**Your task:** Take the data below. Output it exactly from its first line through the line containing "## The edit".

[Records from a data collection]
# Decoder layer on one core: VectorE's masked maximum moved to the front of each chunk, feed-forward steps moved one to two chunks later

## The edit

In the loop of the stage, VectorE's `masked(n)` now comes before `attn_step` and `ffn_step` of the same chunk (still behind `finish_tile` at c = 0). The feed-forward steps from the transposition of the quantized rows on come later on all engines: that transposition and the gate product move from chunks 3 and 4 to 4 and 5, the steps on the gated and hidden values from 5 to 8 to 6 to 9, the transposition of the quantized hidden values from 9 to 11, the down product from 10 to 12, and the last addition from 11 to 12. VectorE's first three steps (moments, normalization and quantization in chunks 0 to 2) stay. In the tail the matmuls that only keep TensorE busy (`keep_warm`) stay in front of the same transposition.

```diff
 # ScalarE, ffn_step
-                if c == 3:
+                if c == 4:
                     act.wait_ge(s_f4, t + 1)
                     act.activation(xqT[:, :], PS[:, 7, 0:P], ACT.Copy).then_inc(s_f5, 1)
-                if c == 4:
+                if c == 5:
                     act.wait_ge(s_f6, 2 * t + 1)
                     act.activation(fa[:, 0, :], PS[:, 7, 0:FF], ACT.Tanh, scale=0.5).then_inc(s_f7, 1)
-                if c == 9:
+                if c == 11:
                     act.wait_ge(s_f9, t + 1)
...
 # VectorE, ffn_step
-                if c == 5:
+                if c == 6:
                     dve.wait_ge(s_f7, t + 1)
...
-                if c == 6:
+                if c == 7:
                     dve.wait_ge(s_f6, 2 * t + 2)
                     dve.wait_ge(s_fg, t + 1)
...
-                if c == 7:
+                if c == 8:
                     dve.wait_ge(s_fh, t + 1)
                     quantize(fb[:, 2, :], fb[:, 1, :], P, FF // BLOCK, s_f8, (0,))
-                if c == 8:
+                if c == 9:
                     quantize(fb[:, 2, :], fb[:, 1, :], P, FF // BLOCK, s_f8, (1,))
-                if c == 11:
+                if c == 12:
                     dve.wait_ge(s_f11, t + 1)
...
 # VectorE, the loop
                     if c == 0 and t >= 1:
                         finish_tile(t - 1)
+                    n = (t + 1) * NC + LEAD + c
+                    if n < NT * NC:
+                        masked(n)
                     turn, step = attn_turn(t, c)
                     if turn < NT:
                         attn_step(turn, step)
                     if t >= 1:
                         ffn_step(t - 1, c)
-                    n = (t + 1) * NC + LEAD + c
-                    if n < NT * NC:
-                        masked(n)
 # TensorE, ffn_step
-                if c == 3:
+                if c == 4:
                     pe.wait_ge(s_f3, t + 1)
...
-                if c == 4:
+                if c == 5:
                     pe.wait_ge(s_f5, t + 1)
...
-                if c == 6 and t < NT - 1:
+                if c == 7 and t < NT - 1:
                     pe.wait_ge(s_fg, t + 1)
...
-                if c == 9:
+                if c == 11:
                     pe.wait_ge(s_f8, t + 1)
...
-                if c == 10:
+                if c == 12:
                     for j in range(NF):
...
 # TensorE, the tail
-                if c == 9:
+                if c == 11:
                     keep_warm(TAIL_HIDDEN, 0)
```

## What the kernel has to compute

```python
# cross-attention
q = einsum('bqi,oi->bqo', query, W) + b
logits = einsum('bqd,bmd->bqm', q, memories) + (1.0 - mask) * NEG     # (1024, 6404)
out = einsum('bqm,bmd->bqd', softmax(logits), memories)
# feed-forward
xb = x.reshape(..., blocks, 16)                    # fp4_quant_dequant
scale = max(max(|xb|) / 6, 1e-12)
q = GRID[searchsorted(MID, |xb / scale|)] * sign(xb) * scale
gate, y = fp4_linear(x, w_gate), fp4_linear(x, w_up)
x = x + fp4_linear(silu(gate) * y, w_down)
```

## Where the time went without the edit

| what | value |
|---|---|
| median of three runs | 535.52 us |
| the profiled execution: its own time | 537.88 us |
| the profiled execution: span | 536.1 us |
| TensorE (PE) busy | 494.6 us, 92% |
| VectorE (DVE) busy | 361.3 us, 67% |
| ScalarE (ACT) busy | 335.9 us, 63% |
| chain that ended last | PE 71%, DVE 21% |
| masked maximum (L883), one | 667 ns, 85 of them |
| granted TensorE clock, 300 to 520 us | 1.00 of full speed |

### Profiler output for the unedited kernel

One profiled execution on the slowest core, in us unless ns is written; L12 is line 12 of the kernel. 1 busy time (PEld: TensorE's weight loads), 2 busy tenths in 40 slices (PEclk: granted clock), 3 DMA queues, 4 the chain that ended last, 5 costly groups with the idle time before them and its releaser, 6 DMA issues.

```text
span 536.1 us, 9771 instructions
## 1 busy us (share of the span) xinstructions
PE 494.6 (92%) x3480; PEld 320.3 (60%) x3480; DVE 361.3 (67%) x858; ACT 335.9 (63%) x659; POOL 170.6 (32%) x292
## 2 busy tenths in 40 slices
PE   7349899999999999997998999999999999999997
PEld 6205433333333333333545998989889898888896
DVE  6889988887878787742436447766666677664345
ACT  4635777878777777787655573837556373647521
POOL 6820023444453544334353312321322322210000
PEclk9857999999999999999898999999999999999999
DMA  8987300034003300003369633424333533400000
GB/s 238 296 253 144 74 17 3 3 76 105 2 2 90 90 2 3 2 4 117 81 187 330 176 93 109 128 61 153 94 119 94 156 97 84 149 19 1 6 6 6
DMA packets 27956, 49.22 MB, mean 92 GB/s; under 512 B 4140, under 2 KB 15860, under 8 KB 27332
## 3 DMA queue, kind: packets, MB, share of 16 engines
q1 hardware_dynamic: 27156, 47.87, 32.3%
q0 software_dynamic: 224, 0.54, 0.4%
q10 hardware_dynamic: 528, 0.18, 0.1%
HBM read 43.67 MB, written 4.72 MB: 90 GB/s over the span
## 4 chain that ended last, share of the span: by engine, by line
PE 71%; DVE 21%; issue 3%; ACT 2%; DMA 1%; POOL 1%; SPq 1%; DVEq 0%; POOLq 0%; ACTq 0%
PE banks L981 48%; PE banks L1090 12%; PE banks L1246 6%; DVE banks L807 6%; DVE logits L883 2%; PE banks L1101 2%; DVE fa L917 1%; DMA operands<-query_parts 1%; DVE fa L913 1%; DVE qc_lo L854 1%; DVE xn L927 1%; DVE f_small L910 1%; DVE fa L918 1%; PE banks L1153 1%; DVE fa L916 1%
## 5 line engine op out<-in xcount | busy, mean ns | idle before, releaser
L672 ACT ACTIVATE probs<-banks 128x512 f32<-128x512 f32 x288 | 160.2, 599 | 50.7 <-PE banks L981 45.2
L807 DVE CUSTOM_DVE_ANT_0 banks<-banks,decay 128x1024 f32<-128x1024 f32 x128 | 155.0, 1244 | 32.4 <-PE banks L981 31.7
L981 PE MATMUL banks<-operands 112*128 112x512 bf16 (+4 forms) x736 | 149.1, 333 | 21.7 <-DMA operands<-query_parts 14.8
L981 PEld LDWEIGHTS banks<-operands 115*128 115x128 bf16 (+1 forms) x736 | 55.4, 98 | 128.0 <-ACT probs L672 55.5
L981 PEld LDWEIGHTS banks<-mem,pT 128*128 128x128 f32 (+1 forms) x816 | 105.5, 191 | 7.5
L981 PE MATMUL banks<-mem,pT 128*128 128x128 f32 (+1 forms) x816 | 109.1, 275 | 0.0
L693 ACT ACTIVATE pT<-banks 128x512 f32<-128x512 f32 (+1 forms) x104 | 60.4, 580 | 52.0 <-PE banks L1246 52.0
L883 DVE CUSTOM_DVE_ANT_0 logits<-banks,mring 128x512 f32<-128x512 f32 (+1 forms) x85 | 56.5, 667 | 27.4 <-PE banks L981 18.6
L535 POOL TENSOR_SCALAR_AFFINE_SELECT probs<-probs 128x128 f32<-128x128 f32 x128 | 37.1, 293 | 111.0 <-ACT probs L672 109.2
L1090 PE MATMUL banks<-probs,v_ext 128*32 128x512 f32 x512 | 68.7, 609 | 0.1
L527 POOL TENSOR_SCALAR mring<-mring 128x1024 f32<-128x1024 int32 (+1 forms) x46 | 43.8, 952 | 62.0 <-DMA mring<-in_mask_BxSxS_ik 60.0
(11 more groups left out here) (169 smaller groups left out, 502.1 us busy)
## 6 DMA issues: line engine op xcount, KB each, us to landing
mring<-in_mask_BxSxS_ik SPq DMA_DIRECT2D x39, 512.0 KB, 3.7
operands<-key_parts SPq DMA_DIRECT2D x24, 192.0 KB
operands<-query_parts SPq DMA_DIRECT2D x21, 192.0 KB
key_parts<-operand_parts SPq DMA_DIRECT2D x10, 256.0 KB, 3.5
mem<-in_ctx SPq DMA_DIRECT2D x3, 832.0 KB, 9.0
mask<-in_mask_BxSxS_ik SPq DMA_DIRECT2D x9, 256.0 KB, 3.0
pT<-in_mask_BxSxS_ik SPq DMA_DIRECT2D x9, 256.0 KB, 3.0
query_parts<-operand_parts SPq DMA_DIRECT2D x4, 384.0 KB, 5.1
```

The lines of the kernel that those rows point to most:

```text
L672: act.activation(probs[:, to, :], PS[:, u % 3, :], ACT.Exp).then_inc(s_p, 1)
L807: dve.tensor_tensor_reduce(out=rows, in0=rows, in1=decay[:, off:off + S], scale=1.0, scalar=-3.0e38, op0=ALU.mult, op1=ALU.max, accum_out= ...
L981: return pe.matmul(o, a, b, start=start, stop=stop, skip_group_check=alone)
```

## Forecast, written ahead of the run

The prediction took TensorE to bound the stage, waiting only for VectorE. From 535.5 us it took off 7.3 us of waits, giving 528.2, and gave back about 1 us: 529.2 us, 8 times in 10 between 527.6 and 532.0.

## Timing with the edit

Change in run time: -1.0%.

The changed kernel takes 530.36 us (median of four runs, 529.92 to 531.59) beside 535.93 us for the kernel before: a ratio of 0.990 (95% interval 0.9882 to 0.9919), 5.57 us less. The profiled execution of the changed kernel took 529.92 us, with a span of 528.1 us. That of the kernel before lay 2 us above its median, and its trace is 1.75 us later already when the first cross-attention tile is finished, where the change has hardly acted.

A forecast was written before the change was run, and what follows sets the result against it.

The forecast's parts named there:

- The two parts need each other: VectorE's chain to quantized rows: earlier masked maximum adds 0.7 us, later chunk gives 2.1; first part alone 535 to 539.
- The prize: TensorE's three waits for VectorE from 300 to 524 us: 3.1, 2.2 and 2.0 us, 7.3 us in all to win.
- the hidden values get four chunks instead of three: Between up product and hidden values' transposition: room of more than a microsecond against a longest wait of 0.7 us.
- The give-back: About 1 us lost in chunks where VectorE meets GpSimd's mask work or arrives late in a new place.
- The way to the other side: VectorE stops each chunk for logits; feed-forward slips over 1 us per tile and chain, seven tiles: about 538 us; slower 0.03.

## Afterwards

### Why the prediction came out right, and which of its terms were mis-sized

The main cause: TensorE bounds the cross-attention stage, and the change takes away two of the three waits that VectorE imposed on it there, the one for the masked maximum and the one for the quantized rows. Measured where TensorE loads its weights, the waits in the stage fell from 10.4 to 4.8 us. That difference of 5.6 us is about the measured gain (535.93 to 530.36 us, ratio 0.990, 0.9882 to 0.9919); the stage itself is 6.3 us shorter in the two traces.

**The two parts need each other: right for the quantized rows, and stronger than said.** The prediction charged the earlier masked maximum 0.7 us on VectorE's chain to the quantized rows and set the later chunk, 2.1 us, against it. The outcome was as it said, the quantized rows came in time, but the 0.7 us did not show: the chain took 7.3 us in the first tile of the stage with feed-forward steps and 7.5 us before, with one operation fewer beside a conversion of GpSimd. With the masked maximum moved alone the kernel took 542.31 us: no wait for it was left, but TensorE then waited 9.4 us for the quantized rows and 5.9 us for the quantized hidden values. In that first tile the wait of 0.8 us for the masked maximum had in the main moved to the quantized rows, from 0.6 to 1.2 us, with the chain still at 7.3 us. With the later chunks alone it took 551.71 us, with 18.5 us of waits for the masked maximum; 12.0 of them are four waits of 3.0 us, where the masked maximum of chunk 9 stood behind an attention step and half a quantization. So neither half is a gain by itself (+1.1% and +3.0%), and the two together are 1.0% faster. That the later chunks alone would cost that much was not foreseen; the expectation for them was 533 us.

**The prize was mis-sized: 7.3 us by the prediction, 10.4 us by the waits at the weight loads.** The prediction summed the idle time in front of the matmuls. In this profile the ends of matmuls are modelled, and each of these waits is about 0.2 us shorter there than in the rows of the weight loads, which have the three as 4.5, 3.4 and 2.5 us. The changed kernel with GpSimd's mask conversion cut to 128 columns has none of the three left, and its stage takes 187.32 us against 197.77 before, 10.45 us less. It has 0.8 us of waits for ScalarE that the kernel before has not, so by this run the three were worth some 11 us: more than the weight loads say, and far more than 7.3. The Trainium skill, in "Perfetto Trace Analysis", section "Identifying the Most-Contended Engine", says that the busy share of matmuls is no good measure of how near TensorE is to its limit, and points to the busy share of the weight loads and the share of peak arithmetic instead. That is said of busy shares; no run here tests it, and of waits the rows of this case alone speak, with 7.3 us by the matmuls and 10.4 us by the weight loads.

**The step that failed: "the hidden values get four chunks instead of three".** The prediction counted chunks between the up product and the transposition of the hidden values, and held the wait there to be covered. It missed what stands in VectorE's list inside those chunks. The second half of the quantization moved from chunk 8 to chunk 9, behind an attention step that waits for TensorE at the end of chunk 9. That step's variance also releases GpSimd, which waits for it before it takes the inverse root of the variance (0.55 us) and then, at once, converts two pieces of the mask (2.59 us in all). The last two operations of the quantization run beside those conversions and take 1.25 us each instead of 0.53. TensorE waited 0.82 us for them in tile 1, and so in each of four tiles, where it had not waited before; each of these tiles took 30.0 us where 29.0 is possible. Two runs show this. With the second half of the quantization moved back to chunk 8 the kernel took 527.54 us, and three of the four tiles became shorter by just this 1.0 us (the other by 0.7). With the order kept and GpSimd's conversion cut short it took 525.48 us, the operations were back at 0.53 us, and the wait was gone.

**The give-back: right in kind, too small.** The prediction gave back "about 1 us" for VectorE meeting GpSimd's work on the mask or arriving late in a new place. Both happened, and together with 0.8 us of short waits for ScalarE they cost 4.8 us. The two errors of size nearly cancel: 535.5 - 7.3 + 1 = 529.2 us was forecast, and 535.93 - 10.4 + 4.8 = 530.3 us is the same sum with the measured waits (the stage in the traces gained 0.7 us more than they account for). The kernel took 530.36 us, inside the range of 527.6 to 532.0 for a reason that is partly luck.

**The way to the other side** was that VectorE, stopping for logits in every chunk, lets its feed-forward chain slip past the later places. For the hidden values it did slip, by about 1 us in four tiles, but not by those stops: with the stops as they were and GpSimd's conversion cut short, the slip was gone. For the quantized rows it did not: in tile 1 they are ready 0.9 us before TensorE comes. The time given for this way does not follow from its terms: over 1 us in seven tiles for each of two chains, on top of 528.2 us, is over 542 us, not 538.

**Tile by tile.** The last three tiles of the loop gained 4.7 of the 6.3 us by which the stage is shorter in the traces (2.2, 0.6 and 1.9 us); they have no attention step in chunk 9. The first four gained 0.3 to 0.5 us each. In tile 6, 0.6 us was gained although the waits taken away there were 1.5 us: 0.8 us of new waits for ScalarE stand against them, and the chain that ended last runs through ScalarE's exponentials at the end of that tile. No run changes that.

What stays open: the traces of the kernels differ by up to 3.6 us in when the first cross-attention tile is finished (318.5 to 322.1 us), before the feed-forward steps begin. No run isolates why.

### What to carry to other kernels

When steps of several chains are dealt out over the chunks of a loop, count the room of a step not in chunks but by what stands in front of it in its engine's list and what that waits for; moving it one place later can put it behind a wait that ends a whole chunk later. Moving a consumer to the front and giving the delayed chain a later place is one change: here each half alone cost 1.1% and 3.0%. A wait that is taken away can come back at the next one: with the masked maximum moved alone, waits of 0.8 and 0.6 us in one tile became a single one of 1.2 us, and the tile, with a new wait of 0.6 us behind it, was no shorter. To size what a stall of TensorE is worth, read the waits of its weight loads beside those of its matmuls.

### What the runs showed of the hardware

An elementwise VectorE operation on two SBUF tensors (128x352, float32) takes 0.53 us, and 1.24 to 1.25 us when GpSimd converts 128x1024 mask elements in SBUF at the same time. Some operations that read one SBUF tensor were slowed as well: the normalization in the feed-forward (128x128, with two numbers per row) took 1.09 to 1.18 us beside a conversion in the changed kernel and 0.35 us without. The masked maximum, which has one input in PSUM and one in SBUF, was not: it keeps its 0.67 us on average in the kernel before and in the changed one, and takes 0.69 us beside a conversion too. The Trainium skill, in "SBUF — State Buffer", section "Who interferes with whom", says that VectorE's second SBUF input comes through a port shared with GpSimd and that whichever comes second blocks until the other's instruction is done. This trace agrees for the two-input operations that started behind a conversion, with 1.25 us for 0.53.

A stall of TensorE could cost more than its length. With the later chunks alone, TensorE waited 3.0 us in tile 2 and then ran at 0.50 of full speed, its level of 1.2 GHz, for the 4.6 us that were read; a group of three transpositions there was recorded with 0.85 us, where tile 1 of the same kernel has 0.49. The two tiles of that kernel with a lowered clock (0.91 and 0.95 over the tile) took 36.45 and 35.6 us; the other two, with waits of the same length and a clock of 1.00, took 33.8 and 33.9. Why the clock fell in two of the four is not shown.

**Result of the exercise:**
# Decoder layer on one core: VectorE's masked maximum moved to the front of each chunk, feed-forward steps moved one to two chunks later

## The edit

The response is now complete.